What type of accounts must be closed at the end of the reporting period?
Revenue and expense accounts.
What does P&L Summary stand for?
Profit and Loss Summary.
Net profit increases which accounting element?
Owner’s Equity.
What accounting report shows revenues, expenses and net profit or loss?
Income Statement.
Cartage inwards is classified under which section of the Income Statement?
Cost of Goods Sold.
Why are revenue and expense accounts closed at the end of the period?
To return them to zero for the next reporting period.
What is the purpose of the Profit and Loss Summary account?
To summarise revenues and expenses to determine net profit or loss.
What account is net profit transferred to after the P&L Summary is closed?
Capital account.
What is the formula for net profit?
Revenues earned minus expenses incurred.
Why is cartage outwards not included in Cost of Goods Sold?
It occurs after the sale when delivering goods to customers, so it is an other expense.
Which side are expense accounts closed on?
Credit side.
Which side are revenue accounts closed on when transferred to P&L Summary?
Debit side.
Give the general journal entry to transfer net profit of $8,000 to Capital.
Debit P&L Summary $8,000; Credit Capital $8,000.
Name two qualitative characteristics linked to the Income Statement.
Relevance and understandability.
Discount revenue is reported under which section of the Income Statement?
Other revenue.
Sales Returns acts like what type of account when closing the ledger?
A negative revenue account.
If total revenues are $90,000 and total expenses are $72,000, what balance is transferred from P&L Summary?
Net profit of $18,000.
Give the general journal entry for a net loss of $6,500.
Debit Capital $6,500; Credit P&L Summary $6,500.
Explain how the period assumption links to the Income Statement.
It requires revenues and expenses to be measured for a specific reporting period so profit can be determined and compared.
Why are discount revenue and discount expense not included in Gross Profit?
They are not directly related to buying or selling inventory and would distort gross profit.
Explain why closing the ledger supports the going concern assumption.
Revenue and expense accounts are closed for the current period while the business continues into the next period, with profit/loss transferred to Capital.
A business has Sales $75,000, Sales Returns $3,000, Expenses $48,000. What is net profit?

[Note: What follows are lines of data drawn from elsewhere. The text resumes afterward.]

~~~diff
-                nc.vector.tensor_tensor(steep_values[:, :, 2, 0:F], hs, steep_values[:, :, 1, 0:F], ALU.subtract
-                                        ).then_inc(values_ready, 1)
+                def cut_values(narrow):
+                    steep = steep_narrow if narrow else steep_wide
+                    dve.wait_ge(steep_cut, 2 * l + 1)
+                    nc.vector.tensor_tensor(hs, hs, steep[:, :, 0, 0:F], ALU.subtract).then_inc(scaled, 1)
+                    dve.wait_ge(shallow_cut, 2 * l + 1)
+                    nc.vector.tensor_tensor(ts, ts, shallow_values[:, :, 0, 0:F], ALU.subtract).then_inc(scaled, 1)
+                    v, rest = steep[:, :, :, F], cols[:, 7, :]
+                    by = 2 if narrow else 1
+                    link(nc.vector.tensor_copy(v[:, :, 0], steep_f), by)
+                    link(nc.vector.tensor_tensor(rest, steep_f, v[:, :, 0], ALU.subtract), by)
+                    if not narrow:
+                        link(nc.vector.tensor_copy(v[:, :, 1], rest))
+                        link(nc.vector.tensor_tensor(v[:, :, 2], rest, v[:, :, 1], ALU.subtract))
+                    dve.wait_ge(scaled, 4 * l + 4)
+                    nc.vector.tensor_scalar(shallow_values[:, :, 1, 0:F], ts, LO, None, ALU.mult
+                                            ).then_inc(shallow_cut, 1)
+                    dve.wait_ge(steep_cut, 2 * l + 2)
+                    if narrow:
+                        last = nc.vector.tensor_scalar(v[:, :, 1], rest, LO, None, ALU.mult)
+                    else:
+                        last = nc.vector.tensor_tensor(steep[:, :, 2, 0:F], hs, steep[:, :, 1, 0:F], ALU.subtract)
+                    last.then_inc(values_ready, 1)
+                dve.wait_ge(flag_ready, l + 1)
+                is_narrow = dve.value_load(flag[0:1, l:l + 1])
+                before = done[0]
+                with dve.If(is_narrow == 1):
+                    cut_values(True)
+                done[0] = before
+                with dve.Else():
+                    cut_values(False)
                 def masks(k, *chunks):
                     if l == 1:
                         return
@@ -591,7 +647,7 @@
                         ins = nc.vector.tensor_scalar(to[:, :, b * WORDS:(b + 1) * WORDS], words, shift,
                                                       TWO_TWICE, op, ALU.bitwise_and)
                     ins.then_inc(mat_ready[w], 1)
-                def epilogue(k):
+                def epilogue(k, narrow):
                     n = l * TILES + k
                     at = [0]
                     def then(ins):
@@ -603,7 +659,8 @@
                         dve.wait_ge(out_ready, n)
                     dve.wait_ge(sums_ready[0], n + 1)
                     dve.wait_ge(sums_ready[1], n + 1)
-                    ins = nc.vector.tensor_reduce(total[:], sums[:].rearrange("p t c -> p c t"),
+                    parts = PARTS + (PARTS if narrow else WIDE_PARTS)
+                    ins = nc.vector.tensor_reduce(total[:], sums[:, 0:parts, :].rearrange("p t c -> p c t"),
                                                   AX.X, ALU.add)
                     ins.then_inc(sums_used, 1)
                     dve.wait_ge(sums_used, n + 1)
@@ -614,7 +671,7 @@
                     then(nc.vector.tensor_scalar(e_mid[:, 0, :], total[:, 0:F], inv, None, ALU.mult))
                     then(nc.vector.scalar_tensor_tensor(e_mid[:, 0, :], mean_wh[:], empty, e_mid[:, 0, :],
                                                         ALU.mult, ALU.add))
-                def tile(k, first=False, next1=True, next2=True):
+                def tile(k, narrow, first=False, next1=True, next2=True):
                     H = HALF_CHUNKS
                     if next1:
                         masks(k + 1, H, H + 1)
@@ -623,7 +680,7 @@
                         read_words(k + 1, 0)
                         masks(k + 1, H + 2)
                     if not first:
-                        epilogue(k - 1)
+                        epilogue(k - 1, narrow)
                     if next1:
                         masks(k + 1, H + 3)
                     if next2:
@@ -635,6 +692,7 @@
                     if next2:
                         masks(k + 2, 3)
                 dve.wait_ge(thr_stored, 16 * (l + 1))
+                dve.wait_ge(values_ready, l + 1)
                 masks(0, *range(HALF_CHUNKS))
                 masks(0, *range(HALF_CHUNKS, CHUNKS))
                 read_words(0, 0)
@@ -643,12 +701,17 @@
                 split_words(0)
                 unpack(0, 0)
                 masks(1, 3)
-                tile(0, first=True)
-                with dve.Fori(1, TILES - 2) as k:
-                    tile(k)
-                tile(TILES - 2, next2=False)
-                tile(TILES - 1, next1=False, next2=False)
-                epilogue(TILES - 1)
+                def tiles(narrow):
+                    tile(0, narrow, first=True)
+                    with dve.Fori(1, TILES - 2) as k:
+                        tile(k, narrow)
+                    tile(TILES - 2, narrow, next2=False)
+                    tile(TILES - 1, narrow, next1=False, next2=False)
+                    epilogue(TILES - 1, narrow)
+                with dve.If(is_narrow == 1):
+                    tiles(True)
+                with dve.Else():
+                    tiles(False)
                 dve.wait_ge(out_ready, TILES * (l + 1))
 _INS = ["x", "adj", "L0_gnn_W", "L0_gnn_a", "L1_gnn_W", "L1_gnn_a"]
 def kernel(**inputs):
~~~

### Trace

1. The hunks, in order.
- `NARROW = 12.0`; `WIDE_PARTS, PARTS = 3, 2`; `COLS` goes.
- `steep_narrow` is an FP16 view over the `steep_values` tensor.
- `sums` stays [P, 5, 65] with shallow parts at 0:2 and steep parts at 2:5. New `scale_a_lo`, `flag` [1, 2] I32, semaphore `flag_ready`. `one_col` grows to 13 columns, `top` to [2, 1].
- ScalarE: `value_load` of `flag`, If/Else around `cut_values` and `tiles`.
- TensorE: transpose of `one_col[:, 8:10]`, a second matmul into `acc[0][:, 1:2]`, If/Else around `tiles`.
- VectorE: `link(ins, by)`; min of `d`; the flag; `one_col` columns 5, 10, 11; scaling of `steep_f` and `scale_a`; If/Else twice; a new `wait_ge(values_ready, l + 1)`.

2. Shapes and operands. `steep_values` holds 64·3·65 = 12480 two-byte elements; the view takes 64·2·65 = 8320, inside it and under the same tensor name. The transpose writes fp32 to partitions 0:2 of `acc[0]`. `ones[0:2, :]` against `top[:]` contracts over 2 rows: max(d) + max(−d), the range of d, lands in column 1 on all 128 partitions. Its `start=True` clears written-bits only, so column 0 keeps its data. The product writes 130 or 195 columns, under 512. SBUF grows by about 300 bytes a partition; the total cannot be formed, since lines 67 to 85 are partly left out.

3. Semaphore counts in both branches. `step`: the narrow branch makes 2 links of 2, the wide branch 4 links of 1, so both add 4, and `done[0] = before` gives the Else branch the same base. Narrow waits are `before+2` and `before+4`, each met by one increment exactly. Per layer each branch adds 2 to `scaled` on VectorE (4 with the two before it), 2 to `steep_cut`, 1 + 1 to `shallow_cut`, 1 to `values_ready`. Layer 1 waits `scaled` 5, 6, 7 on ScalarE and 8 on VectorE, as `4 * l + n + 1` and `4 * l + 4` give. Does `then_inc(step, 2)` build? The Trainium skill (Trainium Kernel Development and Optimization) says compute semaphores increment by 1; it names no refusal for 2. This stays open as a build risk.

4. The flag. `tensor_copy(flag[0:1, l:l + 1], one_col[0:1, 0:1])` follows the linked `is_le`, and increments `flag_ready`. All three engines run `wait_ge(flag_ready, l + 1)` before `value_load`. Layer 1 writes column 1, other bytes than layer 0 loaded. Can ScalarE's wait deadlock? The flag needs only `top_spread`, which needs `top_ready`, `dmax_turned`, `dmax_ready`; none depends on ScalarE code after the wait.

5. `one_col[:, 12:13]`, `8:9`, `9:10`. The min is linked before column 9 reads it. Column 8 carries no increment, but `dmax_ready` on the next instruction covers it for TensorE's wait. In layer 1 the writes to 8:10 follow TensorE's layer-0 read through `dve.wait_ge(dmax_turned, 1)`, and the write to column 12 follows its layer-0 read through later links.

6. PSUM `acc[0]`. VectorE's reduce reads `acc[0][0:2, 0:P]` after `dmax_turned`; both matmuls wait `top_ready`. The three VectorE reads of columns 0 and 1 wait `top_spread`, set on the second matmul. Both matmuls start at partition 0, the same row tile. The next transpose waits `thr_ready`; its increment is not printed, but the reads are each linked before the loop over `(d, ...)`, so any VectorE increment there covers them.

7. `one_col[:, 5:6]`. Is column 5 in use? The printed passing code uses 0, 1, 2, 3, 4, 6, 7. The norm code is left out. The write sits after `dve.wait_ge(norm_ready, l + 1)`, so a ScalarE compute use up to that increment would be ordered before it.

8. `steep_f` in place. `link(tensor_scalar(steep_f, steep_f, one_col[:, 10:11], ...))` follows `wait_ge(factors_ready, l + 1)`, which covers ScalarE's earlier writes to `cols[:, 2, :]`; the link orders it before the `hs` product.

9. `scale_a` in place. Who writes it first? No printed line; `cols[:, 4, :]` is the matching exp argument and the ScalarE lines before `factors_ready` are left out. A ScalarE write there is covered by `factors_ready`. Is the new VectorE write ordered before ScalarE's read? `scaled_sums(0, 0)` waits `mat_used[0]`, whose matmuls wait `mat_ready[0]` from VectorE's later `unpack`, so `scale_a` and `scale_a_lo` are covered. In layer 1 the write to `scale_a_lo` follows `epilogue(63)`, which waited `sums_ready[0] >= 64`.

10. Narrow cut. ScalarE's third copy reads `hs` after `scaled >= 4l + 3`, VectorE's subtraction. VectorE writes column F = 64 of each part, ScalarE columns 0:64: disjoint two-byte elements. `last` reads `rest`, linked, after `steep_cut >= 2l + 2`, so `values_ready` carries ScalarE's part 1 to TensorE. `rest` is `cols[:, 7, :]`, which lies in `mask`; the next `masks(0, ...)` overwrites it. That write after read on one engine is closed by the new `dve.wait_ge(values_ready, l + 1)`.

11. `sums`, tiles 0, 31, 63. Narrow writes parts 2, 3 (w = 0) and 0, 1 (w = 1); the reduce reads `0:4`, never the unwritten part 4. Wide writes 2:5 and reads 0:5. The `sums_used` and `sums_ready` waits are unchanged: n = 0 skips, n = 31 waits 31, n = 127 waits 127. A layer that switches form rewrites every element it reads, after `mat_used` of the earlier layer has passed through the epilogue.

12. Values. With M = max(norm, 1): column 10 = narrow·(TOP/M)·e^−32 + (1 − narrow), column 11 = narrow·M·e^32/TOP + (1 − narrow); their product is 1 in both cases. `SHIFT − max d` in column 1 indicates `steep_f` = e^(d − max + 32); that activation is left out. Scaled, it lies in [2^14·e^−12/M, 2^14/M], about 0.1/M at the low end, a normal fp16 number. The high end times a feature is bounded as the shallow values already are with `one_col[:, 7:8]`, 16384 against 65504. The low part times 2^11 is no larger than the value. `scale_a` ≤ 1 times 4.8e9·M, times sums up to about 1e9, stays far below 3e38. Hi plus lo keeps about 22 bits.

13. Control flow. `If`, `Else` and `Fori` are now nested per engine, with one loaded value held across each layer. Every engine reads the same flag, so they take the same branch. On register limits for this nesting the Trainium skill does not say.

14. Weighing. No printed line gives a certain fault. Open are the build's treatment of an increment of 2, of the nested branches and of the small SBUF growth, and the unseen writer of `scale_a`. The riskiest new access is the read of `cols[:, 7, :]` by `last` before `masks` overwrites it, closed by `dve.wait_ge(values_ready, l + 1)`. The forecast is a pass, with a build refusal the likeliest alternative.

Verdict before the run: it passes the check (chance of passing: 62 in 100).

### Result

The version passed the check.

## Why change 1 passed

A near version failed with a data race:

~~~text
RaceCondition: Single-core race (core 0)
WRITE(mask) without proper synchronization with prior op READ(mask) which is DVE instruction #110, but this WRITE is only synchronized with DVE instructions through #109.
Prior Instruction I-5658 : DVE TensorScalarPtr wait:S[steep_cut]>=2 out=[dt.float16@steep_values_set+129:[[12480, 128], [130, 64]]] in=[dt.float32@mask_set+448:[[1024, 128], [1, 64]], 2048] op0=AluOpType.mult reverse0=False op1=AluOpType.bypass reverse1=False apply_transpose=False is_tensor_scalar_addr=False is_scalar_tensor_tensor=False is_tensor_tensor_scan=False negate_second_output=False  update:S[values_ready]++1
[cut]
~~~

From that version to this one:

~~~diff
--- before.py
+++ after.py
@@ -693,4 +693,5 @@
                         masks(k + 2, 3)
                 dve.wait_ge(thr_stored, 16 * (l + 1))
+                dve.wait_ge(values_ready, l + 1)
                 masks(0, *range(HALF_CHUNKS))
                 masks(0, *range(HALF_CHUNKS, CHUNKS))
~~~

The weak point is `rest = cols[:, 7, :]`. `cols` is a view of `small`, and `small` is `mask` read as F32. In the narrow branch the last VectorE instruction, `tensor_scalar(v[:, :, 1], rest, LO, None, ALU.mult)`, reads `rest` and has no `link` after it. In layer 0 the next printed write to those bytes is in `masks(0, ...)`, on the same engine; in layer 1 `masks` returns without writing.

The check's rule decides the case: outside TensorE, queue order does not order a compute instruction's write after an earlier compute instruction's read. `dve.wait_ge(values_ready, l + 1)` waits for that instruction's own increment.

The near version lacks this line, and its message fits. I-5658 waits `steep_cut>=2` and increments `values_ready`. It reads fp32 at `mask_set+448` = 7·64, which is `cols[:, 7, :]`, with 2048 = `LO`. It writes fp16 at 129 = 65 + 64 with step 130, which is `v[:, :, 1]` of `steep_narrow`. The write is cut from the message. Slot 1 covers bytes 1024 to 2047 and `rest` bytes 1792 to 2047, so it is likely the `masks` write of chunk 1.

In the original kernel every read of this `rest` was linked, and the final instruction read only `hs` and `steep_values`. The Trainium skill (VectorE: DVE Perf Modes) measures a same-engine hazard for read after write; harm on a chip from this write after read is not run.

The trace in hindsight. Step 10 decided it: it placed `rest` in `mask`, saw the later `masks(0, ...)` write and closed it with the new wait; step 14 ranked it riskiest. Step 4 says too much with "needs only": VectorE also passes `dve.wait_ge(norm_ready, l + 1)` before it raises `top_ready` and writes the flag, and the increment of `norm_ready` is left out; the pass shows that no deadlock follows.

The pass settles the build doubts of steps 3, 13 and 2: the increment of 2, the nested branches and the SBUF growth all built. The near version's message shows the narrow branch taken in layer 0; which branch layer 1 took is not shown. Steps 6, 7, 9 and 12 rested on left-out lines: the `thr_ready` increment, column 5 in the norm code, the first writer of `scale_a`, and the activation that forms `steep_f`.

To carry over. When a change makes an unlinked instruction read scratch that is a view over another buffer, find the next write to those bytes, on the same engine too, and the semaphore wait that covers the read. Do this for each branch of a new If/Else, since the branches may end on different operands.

$24,000. Calculation: $75,000 - $3,000 - $48,000.
Explain why drawings must be closed to Capital.
Drawings decrease owner’s equity and must be transferred to Capital to update the owner’s investment in the business.
Explain how the accrual accounting assumption is applied in the Income Statement.
Revenues earned are matched against expenses incurred in the same reporting period to calculate net profit or loss.
Inventory sold cost $2,300, packaging was $690, cartage inwards was $50 and cartage outwards was $2,300. What amount is included in Cost of Goods Sold?
$3,040. Cartage outwards is excluded because it is an other expense.